Γεωμετρία

Gematria,… Numerology… Eisegesis
Leadership in many places has begun attaching spiritual meaning to numbers, patterns, and coincidences, believing they reveal divine messages or hidden codes, or steps of faith.
Some see the same number repeatedly, such as on clocks, receipts, or church attendance numbers, license plates, and conclude that God is trying to say something through it. Others connect events years apart, like shadows cast by cloud movement and formation, dates, or unusual alignments, and again, interpret them as evidence of divine timing.

While the desire to experience God’s presence is sincere, and I really think people desire it, yet this practice moves beyond Scripture and into superstition rather than faith, and sin can’t abide in truth, nor can grace survive law.
The Bible definitely uses numbers symbolically, but always with a clear, theological purpose such as the number seven often represents completeness, twelve signifies God’s covenant people, and forty is used in times of testing or preparation. Yet, these meanings occur in specific biblical contexts and are not presented as secret codes for personal revelation, or some stupid book about 40 days of purpose or etc.
When someone tries to replicate that symbolism in daily life by finding spiritual meaning in random occurrences, they are interpreting creation through private imagination, not divine instruction.

What often fuels this fire is called apophenia, the human inclination to see patterns in randomness. Once a person decides a certain number or image is significant, the mind becomes trained to look for it everywhere, ignoring countless other occurrences. It feels confirming, even miraculous, but it is simply the brain confirming what it wants to see.

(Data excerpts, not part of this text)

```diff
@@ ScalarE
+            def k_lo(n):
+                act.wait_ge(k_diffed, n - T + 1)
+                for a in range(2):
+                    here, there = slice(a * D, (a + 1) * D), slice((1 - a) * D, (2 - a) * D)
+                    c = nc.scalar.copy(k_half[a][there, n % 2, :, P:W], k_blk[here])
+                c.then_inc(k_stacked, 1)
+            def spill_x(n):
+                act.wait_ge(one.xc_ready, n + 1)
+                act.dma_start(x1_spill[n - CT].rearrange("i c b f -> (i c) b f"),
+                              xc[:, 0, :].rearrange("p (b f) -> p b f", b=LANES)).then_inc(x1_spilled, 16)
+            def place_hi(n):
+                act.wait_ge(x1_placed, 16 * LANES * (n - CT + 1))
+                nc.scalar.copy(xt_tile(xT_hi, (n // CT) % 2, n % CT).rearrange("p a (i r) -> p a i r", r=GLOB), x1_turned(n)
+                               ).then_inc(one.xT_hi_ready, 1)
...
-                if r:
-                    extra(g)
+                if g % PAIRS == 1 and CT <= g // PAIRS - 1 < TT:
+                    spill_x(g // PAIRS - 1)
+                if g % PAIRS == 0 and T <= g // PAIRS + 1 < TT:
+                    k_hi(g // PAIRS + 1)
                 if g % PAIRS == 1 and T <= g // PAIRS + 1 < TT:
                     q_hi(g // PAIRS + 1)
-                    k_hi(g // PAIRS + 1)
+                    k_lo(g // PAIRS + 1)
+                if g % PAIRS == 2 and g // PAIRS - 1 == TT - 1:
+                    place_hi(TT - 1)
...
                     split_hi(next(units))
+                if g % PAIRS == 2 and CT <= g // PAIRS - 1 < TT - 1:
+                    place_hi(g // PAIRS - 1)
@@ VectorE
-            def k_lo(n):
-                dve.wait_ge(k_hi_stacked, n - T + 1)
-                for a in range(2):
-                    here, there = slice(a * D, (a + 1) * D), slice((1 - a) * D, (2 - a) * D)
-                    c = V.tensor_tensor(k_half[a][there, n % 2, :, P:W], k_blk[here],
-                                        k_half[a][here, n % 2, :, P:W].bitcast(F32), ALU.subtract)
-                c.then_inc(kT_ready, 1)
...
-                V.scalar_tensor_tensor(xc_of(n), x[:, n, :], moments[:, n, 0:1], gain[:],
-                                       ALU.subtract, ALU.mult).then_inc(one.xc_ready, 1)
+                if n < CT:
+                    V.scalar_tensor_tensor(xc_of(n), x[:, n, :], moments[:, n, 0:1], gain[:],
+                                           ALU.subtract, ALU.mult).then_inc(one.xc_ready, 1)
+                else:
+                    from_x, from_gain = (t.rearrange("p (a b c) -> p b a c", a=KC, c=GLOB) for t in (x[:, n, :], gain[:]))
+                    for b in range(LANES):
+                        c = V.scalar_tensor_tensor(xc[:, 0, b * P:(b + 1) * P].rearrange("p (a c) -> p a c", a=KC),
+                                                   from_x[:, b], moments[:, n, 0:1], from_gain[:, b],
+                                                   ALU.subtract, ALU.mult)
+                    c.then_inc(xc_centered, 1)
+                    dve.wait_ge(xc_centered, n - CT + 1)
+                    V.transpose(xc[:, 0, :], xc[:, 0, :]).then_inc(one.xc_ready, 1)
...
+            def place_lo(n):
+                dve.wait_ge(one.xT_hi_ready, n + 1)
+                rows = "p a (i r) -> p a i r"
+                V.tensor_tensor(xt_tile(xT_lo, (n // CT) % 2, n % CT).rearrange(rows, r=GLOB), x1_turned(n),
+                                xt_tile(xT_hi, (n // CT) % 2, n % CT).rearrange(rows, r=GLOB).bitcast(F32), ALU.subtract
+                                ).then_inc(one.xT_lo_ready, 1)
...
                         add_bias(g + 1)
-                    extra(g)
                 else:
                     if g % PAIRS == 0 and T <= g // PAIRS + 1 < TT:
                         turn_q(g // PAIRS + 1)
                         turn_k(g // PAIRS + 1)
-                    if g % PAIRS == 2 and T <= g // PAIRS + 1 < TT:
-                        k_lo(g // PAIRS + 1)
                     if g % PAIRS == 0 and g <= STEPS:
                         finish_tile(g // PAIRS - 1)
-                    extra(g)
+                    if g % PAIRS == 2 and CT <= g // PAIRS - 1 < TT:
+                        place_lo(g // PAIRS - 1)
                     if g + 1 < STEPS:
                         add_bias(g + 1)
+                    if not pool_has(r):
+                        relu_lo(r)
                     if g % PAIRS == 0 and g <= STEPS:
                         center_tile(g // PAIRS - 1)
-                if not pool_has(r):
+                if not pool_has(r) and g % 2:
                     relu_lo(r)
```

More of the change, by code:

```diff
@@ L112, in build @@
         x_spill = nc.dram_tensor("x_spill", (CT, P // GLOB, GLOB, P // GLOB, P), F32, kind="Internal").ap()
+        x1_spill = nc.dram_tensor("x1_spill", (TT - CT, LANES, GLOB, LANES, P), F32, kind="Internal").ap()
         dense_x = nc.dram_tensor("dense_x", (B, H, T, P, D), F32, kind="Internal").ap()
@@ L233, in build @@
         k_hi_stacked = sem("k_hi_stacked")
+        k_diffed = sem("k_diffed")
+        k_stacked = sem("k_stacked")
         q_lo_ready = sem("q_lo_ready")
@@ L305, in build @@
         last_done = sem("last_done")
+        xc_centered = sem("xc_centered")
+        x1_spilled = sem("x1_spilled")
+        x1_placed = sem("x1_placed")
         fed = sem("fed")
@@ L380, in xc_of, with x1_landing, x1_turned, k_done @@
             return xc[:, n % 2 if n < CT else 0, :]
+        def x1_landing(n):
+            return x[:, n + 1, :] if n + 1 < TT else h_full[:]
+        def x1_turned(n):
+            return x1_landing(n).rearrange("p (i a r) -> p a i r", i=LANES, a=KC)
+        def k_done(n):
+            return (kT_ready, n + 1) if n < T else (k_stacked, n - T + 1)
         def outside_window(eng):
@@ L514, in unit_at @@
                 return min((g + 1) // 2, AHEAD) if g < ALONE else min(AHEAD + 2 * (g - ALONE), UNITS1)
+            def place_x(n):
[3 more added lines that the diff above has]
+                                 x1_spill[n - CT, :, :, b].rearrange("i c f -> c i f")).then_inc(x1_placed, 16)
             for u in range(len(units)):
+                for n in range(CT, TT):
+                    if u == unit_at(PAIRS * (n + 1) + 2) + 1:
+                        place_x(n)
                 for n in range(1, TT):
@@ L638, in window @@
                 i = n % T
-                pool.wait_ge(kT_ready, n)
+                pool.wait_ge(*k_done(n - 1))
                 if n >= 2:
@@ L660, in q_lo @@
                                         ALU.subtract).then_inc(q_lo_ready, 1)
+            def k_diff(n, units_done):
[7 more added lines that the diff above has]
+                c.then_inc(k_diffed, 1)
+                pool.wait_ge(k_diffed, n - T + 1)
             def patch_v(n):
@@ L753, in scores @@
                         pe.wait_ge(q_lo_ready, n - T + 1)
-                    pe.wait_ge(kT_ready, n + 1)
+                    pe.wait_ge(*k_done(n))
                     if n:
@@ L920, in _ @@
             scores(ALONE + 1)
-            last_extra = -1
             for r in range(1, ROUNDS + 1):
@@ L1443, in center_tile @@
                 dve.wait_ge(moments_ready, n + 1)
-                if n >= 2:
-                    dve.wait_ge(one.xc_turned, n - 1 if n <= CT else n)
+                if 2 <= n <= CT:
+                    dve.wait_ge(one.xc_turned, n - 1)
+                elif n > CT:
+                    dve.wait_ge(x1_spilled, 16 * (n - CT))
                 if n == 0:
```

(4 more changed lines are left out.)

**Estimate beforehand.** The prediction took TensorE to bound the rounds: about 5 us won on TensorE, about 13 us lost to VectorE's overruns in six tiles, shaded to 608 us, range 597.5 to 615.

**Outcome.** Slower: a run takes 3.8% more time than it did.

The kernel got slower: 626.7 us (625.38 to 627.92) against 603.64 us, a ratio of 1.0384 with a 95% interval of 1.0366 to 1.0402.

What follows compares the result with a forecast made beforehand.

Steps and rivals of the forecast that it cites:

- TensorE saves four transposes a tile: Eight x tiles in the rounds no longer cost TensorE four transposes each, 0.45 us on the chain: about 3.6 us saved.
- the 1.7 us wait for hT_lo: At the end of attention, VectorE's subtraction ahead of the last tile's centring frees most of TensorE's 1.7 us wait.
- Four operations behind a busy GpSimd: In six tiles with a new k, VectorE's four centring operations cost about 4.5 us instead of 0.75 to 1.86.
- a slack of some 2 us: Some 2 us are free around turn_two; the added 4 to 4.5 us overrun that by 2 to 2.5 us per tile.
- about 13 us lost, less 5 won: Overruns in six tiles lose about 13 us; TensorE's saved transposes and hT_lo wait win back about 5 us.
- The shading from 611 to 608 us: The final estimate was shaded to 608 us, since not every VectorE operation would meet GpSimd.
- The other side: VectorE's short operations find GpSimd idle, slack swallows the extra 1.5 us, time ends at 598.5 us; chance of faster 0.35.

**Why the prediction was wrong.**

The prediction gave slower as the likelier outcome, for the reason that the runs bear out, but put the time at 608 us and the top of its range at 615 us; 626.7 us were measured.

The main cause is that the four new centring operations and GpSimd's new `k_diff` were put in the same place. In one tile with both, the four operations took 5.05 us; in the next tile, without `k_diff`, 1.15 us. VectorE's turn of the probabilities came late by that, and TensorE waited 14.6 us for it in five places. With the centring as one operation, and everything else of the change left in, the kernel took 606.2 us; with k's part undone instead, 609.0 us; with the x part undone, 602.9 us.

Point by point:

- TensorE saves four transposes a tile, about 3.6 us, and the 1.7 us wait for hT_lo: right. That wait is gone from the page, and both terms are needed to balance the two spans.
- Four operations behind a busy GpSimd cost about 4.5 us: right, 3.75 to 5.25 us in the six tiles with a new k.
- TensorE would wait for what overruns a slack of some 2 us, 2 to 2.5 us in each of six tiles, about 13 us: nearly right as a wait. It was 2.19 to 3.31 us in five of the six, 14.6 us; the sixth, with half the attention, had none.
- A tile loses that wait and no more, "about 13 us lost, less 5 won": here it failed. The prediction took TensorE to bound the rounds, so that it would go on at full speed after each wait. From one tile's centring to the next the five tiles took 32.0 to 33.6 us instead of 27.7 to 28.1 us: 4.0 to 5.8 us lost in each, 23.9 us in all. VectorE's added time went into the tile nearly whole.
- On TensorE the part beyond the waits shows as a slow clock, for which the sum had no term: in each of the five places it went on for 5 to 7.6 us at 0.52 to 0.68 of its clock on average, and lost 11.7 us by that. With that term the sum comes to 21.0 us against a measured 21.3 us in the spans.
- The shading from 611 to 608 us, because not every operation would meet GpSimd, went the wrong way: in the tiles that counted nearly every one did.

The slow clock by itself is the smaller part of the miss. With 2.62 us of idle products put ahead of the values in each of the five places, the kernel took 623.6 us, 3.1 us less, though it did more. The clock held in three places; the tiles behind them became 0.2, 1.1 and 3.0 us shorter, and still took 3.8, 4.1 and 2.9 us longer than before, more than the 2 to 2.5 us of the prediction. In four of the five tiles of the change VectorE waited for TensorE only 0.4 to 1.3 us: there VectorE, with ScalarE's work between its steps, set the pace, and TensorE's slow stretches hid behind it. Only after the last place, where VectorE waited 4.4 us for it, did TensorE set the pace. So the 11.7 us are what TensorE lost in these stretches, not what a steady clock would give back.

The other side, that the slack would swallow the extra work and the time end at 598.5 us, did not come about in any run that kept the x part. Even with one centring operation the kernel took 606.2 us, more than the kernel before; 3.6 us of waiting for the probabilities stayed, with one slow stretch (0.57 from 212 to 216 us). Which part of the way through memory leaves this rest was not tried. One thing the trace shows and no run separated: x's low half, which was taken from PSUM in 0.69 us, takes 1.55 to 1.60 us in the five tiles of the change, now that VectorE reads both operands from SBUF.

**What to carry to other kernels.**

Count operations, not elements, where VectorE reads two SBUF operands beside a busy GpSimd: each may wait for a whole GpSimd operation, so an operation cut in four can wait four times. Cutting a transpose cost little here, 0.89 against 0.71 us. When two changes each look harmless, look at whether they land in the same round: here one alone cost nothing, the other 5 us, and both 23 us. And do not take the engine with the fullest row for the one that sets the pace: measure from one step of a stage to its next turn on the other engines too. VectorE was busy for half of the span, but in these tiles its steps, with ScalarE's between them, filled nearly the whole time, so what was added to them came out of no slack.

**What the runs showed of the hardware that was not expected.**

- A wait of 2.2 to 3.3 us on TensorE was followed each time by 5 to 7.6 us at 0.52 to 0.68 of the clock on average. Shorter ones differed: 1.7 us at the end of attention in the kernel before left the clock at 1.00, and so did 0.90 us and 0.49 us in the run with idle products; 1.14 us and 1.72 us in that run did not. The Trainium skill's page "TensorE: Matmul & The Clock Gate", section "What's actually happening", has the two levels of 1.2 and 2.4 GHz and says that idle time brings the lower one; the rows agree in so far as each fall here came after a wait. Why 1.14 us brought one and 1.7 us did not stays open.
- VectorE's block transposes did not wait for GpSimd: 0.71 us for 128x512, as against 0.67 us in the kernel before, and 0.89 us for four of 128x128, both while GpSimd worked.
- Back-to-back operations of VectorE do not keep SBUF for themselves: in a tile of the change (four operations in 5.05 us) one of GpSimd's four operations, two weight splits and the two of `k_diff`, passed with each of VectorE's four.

This kind of thinking can lead someone away from the objective truth of Scripture into an endless self referential loop, where meaning is drawn from coincidence instead of Christ, even though Christ is mixed in, which is more dangerous.
Scripturally, the teaching of Sola Scriptura dismantles this approach entirely. God’s Word is complete and sufficient for life and godliness. The believer does not need “divine numbers” or “hidden signs” to discern the Lord’s will, or find miracles etc

Scripture itself provides everything necessary to know His character, purpose, and plan. The Psalms remind us that “the law of the Lord is perfect,” and Paul instructs Timothy that all Scripture is “God-breathed and useful for teaching, rebuking, correcting, and training in righteousness.” Seeking meaning outside of it undermines its sufficiency and subtly shifts faith from revelation to speculation, to sin l.

The danger in chasing numerical or symbolic patterns is not only theological error but spiritual distraction. It replaces hearing God’s voice in His Word with chasing echoes in the noise of coincidence. God invites His people to trust His Word, not to decode the universe. Whenever faith is mixed with mysticism and number lore, it stops being faith in God’s revelation and becomes faith in one’s own perception.
True biblical discernment refuses that substitution. It rests in the simple, profound truth that God has already spoken clearly through Scripture and through His Son, Jesus Christ. Those who trust in that Word are not left guessing, they walk by faith, not by calculations.